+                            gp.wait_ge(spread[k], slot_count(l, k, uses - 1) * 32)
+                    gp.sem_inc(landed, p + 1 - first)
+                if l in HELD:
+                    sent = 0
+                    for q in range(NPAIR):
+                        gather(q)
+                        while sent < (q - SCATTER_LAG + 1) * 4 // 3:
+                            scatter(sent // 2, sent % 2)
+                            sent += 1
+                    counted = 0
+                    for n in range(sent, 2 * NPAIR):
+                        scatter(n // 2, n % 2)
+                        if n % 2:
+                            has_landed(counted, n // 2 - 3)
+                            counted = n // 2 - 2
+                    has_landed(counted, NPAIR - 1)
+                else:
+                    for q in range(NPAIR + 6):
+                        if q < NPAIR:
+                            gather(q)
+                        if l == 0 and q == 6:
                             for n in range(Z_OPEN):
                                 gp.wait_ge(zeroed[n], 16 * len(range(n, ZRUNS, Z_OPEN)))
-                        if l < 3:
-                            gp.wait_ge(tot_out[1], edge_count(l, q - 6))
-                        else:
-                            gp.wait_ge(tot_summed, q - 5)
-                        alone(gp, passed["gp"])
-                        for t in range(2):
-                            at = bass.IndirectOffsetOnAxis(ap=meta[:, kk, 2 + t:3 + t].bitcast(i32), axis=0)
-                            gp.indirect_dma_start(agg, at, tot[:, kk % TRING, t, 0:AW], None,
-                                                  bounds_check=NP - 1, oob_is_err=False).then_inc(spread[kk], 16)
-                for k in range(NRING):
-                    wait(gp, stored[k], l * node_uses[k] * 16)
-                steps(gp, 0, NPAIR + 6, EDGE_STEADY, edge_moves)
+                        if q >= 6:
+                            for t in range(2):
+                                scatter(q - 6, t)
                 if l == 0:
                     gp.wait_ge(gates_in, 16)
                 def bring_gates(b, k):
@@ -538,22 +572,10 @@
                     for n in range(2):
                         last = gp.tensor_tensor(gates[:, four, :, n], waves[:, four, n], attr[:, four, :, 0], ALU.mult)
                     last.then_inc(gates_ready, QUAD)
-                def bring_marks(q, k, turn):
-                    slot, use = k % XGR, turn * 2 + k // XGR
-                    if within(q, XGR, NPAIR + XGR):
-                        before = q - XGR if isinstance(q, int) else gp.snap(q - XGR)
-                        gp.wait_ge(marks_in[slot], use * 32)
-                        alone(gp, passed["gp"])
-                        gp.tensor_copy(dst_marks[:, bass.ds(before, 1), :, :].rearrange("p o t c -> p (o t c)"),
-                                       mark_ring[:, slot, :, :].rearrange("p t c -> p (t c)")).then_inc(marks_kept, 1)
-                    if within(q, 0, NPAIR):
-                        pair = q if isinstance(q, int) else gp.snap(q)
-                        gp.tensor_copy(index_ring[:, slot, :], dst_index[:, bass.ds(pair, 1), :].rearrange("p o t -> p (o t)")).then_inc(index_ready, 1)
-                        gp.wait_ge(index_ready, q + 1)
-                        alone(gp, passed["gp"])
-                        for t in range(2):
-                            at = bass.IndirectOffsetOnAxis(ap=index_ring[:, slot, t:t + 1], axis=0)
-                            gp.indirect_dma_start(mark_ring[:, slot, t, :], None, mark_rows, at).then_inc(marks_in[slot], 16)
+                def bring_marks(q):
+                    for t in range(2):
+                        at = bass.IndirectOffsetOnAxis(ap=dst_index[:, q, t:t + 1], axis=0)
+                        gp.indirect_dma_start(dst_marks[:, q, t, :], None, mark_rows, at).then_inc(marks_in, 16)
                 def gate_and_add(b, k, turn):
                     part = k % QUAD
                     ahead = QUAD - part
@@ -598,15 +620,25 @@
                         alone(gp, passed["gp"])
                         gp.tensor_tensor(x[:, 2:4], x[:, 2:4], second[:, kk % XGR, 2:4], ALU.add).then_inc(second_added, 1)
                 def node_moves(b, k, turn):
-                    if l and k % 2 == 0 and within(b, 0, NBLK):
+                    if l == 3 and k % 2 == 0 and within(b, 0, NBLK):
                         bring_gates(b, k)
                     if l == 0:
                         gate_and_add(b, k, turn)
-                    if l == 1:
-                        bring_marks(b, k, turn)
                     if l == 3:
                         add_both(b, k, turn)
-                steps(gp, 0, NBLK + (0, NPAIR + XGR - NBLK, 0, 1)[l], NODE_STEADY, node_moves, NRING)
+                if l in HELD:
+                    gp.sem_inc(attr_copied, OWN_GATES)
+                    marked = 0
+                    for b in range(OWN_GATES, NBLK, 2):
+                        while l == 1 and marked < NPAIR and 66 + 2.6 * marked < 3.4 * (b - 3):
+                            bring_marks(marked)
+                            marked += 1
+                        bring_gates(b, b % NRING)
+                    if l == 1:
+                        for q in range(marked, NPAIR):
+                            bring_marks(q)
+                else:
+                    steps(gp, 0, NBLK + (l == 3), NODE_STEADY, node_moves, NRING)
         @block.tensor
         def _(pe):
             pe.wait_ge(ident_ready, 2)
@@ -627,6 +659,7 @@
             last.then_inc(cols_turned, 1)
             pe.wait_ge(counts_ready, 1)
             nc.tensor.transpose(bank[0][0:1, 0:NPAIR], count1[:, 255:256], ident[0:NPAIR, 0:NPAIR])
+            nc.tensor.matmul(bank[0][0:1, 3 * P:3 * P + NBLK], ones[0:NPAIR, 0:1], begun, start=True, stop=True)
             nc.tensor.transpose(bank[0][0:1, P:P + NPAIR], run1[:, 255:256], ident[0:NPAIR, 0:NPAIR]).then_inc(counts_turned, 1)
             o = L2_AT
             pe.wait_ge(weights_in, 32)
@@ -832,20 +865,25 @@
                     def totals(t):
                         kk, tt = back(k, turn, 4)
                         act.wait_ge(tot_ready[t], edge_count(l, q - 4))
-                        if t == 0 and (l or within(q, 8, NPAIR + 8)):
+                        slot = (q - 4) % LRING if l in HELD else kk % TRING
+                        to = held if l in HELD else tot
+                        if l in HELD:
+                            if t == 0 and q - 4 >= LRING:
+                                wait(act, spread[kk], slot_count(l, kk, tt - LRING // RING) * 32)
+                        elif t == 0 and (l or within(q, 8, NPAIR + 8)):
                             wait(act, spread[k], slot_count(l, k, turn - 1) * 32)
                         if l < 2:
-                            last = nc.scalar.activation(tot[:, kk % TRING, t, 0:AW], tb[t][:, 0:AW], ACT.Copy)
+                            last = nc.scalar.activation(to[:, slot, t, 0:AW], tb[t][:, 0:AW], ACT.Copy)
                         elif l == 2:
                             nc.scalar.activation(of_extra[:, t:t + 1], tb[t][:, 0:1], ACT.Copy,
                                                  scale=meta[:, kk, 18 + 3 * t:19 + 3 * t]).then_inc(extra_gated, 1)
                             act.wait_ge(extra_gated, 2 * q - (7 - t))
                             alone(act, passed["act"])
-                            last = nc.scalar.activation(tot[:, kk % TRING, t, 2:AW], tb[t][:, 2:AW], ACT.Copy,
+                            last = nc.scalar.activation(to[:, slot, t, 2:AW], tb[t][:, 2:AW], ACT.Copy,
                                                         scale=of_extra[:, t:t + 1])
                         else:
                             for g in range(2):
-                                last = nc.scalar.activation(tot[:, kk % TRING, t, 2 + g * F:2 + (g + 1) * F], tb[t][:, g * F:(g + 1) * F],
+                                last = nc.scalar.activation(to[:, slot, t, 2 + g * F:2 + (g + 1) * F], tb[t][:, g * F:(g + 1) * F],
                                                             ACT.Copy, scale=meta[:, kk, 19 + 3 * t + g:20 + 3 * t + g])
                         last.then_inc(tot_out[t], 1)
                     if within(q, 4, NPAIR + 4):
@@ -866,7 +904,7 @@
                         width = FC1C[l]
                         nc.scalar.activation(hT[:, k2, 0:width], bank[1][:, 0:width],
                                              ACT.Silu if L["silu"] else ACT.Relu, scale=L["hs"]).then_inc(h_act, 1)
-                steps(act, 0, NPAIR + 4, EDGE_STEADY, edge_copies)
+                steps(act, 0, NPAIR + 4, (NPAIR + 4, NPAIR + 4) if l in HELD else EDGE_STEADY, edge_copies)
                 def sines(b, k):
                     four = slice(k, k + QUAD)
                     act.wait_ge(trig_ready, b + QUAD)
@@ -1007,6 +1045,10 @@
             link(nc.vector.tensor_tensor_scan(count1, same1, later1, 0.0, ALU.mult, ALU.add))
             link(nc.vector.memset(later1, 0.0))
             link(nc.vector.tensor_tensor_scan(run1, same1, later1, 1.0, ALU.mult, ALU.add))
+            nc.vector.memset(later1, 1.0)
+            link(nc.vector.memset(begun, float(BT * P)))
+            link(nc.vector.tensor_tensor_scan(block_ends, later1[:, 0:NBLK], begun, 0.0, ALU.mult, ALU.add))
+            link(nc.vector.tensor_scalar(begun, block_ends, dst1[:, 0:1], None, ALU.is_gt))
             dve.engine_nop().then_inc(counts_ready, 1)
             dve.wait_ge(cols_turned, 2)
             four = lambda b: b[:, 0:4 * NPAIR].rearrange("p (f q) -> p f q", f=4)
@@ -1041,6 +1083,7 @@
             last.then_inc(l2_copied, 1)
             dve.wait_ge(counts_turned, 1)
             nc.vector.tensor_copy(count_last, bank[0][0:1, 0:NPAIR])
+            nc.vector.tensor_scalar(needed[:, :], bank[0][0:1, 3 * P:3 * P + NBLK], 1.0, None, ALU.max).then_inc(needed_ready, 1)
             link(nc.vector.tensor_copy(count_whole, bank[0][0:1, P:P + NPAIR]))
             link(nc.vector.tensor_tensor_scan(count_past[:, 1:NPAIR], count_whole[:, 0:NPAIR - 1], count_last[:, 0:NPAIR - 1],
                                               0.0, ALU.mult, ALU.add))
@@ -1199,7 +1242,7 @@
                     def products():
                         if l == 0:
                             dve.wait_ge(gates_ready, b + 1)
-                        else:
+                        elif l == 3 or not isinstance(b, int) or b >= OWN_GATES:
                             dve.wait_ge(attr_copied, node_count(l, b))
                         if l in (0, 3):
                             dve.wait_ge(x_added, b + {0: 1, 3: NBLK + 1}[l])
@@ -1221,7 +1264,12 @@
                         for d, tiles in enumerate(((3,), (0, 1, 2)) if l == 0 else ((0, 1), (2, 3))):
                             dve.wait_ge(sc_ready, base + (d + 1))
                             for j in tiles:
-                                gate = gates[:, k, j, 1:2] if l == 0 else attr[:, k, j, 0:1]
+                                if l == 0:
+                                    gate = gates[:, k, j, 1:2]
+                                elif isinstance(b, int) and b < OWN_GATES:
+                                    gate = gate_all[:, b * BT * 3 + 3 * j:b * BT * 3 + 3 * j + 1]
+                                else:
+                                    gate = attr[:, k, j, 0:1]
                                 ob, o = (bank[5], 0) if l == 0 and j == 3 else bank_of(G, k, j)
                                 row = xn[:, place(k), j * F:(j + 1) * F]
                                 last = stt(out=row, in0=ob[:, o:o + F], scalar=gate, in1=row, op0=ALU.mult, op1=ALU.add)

......

WORK TO COMPLETE -
Please reproduce, exactly as they appear above, the lines from the line containing "part = k % QUAD" up to and including the line containing "if l and k %".

ANSWER SECTION -
                     part = k % QUAD
                     ahead = QUAD - part
@@ -598,15 +620,25 @@
                         alone(gp, passed["gp"])
                         gp.tensor_tensor(x[:, 2:4], x[:, 2:4], second[:, kk % XGR, 2:4], ALU.add).then_inc(second_added, 1)
                 def node_moves(b, k, turn):
-                    if l and k % 2 == 0 and within(b, 0, NBLK):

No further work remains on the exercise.